▸ Listed records
________________
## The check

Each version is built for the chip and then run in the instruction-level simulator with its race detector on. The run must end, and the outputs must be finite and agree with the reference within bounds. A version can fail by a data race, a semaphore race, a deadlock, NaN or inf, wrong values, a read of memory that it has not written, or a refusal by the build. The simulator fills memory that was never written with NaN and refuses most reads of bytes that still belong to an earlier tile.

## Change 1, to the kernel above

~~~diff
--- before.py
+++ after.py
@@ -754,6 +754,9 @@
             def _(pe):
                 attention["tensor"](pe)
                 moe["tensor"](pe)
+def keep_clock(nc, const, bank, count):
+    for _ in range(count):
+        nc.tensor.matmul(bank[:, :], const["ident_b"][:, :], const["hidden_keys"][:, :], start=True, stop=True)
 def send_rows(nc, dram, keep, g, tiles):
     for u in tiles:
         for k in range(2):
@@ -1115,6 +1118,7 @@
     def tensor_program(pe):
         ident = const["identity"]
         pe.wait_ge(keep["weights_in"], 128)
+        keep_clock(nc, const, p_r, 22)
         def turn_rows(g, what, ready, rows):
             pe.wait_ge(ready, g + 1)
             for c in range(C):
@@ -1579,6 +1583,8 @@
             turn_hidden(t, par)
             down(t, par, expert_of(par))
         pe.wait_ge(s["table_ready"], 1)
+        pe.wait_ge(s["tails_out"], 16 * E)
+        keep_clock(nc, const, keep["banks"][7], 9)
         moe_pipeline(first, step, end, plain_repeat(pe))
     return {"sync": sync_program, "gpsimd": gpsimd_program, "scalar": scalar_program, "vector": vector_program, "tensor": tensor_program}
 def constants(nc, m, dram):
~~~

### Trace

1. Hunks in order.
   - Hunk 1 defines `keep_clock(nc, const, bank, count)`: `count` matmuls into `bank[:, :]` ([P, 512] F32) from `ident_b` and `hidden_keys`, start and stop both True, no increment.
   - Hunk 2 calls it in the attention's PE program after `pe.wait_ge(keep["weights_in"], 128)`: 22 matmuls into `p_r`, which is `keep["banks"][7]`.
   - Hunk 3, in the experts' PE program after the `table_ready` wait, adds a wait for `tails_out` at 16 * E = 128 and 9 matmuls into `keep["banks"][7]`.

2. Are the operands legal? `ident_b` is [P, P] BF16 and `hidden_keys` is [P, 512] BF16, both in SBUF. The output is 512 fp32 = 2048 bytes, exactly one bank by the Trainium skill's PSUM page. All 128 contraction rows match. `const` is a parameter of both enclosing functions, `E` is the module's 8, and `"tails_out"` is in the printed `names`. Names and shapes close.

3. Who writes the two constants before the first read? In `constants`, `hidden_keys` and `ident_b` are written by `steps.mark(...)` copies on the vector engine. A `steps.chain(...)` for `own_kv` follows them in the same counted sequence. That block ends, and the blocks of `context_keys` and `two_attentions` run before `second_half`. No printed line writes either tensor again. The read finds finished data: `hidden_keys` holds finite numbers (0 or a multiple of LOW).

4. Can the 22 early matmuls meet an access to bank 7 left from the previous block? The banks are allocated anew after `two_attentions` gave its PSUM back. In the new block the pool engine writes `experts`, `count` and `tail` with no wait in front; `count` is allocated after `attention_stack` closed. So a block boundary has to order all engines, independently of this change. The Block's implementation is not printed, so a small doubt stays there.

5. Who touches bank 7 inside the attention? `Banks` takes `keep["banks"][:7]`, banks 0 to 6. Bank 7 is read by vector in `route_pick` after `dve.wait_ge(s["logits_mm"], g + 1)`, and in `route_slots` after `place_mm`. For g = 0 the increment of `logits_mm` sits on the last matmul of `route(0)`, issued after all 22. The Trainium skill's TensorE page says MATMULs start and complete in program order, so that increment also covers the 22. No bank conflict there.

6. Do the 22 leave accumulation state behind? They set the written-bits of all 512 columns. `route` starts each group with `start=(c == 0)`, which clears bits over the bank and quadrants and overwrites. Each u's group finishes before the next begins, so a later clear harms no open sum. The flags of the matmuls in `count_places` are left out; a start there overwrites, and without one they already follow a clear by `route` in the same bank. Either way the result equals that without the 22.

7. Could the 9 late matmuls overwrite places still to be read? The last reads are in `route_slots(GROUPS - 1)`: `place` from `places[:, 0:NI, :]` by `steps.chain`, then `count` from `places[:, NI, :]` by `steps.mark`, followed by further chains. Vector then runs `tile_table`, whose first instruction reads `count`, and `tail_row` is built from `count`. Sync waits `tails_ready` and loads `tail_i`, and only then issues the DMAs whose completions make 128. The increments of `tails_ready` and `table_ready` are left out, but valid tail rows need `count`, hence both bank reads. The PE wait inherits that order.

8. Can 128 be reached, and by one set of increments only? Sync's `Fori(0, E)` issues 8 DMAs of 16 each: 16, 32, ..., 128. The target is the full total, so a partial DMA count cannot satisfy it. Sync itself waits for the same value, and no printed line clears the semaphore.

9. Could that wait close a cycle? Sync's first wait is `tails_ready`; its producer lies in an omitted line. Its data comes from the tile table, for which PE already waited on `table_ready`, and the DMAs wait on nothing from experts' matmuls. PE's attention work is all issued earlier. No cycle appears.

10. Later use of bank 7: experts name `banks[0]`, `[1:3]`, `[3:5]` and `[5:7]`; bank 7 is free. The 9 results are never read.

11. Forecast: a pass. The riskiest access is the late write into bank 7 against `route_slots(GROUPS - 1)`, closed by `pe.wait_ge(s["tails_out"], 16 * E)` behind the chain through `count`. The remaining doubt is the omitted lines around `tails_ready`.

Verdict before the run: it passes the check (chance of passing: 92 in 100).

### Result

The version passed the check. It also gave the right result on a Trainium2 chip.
________________
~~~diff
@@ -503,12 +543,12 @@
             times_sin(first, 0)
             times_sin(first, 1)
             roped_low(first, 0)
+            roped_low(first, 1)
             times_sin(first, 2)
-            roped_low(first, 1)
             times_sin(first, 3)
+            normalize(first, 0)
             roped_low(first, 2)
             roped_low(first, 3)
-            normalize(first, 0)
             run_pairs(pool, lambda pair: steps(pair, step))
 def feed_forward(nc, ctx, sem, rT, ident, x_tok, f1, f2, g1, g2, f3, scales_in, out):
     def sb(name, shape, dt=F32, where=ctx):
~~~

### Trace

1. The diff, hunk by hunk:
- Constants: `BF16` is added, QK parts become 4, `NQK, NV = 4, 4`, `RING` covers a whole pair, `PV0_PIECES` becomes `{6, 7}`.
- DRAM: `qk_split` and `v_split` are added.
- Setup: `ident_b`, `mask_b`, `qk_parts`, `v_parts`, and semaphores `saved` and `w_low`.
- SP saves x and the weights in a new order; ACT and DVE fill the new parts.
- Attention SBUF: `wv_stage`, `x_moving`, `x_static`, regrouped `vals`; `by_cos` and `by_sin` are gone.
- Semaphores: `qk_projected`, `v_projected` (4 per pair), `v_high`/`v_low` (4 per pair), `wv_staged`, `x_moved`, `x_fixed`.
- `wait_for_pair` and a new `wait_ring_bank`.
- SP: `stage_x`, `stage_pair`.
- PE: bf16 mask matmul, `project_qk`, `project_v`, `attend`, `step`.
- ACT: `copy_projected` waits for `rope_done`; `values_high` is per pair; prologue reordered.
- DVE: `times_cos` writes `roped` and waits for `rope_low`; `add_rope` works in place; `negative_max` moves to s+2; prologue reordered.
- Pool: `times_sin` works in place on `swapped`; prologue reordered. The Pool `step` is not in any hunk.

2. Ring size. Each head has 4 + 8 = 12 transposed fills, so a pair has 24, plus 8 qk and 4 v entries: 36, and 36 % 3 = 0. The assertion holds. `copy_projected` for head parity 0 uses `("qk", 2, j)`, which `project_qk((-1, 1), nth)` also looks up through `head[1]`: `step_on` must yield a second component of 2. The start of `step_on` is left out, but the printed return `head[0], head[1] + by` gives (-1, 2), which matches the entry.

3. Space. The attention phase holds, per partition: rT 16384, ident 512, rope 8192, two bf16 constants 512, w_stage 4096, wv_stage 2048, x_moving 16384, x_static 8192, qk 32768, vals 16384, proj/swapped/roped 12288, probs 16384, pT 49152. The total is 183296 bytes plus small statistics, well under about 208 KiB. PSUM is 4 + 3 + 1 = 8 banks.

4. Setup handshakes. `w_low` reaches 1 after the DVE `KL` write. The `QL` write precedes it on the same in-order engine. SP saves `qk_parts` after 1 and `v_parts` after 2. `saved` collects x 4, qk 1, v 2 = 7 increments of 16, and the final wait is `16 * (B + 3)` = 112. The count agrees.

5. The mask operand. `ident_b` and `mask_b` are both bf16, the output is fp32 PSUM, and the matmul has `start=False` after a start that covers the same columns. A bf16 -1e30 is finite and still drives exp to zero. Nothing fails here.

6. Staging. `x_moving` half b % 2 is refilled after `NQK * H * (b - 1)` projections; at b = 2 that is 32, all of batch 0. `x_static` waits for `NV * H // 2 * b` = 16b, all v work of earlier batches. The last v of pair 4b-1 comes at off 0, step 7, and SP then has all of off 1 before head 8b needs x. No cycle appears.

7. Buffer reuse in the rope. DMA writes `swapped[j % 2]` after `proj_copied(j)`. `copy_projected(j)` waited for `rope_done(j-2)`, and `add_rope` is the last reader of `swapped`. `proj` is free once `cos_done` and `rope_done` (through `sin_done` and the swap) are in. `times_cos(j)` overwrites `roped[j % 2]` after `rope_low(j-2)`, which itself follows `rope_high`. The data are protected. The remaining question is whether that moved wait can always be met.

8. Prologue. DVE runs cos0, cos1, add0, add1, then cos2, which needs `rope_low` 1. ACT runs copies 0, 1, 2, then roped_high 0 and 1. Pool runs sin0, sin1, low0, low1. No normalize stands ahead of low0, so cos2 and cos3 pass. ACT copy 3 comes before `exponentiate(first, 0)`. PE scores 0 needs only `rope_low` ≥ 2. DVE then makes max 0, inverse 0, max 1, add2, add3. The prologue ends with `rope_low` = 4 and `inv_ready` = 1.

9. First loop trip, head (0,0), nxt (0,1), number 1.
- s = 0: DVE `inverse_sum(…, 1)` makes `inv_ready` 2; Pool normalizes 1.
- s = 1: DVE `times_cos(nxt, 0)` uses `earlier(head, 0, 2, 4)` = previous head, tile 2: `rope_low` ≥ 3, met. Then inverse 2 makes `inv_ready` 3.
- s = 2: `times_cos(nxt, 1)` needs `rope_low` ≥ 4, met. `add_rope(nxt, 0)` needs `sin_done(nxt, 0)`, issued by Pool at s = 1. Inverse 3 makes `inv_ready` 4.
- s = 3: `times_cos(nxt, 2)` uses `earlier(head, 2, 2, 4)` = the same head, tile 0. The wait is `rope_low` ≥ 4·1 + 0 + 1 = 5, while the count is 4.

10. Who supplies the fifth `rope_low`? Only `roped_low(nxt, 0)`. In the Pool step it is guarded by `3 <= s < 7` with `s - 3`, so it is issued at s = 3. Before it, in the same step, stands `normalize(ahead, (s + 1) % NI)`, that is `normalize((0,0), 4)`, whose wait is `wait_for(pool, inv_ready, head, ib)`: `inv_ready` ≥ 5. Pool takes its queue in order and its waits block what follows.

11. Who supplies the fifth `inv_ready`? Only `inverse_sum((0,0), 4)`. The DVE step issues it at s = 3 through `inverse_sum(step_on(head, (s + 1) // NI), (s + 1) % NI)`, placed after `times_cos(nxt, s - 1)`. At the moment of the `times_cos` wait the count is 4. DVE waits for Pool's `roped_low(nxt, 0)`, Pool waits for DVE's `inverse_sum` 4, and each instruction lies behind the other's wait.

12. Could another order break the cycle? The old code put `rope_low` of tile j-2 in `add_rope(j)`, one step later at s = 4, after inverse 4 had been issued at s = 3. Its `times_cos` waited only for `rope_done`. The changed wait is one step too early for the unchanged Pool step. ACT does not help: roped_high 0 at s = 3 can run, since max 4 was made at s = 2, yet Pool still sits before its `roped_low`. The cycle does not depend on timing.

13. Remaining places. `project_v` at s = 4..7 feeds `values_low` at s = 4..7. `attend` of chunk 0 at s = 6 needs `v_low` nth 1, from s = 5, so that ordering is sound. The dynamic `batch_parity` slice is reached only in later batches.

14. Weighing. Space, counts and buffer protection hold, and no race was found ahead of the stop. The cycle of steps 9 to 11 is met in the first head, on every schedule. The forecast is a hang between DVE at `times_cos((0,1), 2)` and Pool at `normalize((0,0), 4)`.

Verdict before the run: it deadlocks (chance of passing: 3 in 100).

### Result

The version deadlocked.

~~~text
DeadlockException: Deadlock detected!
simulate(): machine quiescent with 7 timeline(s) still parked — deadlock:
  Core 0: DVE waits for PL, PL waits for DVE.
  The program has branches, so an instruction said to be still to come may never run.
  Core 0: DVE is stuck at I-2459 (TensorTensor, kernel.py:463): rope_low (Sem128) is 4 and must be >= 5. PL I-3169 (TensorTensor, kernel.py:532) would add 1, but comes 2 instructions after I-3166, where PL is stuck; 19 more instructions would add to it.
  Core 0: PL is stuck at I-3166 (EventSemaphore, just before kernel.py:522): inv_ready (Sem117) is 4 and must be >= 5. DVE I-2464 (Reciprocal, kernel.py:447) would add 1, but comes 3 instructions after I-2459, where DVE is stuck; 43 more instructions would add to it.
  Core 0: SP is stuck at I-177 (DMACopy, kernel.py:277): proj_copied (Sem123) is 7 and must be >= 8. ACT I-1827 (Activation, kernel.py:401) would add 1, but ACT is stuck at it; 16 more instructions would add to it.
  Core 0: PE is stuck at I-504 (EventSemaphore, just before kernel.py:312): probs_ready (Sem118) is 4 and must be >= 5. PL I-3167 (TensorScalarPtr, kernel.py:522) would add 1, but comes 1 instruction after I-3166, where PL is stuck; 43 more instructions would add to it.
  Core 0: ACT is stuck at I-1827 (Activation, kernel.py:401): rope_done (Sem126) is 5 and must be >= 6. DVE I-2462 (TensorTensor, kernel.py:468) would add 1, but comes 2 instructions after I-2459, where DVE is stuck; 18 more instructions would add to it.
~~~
________________
▸ Exercise instructions
Find every line above that contains the word "reordered", and return each one.

▸ Response
- ACT: `copy_projected` waits for `rope_done`; `values_high` is per pair; prologue reordered.
- DVE: `times_cos` writes `roped` and waits for `rope_low`; `add_rope` works in place; `negative_max` moves to s+2; prologue reordered.
- Pool: `times_sin` works in place on `swapped`; prologue reordered. The Pool `step` is not in any hunk.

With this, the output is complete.